Erdoğan eğer size “hepinizi korona virüsünden kurtaracağım, haydi bir tombalak atın ve ‘Reis bizi Olağanüstü Halle kurtar sonra İdlib’te Şehitler Tepesi’ne göm’ uzun havasını söyleyin” derse, siz siz olun, ilk anda “susma hakkınızı” kullanın. Sonraki anda ise “susma, sustukça hepimize virüs gelecek” diye konuşun. Ardından haykırın. Ve bir “demokratik ulus” olmak üzere “hepimiz birimiz için ve hem virüse, hem de tilkiye karşı” sloganıyla ülkeyi inletin. Ortada virüs yokken Türkiye’yi Birinci Olağanüstü Hal’le şimdiki hallere getiren Saray rejiminin İkinci Olağanüstü Hal’le neler yapacağını tahmin bile edemeyiz.

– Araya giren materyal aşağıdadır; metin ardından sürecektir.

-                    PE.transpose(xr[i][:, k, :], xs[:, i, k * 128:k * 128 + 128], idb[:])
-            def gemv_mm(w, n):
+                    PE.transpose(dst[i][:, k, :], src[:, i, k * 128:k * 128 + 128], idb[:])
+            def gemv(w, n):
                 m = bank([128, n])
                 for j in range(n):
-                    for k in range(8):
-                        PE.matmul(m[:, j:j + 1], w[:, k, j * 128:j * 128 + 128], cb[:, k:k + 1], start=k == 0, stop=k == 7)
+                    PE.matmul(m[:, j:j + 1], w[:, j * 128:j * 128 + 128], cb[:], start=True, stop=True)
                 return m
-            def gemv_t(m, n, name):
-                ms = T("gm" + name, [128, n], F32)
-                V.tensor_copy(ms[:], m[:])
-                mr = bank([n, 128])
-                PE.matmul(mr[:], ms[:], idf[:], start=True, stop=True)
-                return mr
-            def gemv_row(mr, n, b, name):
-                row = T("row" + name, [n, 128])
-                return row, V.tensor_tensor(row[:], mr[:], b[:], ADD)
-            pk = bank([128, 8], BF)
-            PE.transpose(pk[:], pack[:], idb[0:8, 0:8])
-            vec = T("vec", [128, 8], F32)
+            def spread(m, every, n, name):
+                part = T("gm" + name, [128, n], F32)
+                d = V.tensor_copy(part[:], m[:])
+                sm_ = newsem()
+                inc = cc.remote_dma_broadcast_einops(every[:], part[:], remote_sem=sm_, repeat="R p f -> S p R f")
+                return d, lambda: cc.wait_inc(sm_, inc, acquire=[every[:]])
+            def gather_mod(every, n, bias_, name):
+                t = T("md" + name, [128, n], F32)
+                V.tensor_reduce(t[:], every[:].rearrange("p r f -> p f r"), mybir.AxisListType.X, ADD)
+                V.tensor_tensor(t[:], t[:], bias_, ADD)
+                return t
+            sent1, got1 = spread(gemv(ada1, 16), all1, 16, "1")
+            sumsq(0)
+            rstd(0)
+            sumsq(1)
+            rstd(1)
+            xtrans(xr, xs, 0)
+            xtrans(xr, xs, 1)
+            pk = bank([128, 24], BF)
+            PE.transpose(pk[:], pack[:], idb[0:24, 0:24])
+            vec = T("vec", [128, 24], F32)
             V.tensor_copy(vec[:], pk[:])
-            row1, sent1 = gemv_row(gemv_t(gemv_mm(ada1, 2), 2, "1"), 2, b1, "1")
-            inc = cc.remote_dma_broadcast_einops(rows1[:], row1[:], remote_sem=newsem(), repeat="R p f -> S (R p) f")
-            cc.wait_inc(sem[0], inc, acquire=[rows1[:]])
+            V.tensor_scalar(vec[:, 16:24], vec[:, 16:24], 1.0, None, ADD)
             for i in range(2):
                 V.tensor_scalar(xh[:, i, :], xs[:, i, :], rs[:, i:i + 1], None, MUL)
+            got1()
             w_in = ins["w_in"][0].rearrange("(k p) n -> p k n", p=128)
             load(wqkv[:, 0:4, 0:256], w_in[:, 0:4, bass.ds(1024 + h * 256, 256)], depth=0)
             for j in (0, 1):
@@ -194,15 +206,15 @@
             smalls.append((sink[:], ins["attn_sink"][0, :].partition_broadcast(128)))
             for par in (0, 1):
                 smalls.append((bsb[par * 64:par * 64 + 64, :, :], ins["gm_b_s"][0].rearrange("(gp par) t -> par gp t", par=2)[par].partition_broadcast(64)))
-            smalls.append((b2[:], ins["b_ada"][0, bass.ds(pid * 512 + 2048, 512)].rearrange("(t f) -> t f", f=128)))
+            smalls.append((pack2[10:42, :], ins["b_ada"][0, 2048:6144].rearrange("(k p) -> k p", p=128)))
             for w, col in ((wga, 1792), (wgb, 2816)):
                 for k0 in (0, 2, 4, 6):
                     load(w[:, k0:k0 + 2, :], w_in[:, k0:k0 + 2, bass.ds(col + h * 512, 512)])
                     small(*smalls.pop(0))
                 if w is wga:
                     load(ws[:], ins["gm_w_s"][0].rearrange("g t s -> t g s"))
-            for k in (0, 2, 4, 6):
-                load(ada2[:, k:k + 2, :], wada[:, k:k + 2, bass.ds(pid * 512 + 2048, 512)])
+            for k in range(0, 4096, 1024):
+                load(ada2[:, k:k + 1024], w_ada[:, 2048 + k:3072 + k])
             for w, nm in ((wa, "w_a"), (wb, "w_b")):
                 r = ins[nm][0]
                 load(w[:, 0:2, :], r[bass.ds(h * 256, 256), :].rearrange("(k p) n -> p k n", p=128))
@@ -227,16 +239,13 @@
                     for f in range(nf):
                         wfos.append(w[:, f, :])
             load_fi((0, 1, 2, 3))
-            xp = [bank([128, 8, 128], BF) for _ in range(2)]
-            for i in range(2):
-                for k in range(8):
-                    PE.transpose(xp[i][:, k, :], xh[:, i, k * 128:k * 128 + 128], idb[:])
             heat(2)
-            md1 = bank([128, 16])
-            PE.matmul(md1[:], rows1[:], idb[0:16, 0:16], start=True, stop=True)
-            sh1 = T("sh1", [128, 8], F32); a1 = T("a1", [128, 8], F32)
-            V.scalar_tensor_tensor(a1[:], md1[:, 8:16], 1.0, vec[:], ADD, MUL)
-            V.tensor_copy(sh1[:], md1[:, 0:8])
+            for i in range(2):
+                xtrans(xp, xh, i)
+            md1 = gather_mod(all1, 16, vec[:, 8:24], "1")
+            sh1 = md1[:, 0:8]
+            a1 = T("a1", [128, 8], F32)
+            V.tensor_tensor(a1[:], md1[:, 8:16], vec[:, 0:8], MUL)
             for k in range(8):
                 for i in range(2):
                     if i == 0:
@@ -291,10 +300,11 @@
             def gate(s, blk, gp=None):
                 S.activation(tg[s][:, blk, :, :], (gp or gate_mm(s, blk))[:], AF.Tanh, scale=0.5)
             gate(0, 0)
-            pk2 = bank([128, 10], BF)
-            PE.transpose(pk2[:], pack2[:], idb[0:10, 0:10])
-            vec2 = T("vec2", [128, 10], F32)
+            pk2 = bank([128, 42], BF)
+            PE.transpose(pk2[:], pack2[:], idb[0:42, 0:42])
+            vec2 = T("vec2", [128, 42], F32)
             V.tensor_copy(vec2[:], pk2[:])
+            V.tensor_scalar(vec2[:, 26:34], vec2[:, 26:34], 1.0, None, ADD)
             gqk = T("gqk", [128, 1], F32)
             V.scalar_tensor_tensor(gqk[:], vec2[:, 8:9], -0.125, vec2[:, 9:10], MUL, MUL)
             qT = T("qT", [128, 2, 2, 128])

Bana göre eğer Erdoğan Olağanüstü Hal’den söz ederse ilk sorulacak soru şu: “Şu ana kadar alınacak hangi önlemleri Anayasa yüzünden alamadınız da şimdi hangi önlemleri almak için zaten yürürlükten kalkmış Anayasa’yı yeniden askıya almaya kalkıyorsunuz?”
Tüm muhalefeti, özellikle yeni partileri susturmak, tutuklamaları Cemaat ve HDP dışına “asıl virüs bunlar” diyerek yaymak için mi?
Tüm eylemlerini haklı olarak erteleyen, koronaya karşı olmak koşuluyla tüm sağlık önlemlerini destekleyen HDP’nin kapısına kilit vurmak için mi?
Bu fırsattan yararlanarak “ücretli izin” yerine “tensikat” yani işten atma yoluna gidecek olan sermayeyi desteklemek için mi?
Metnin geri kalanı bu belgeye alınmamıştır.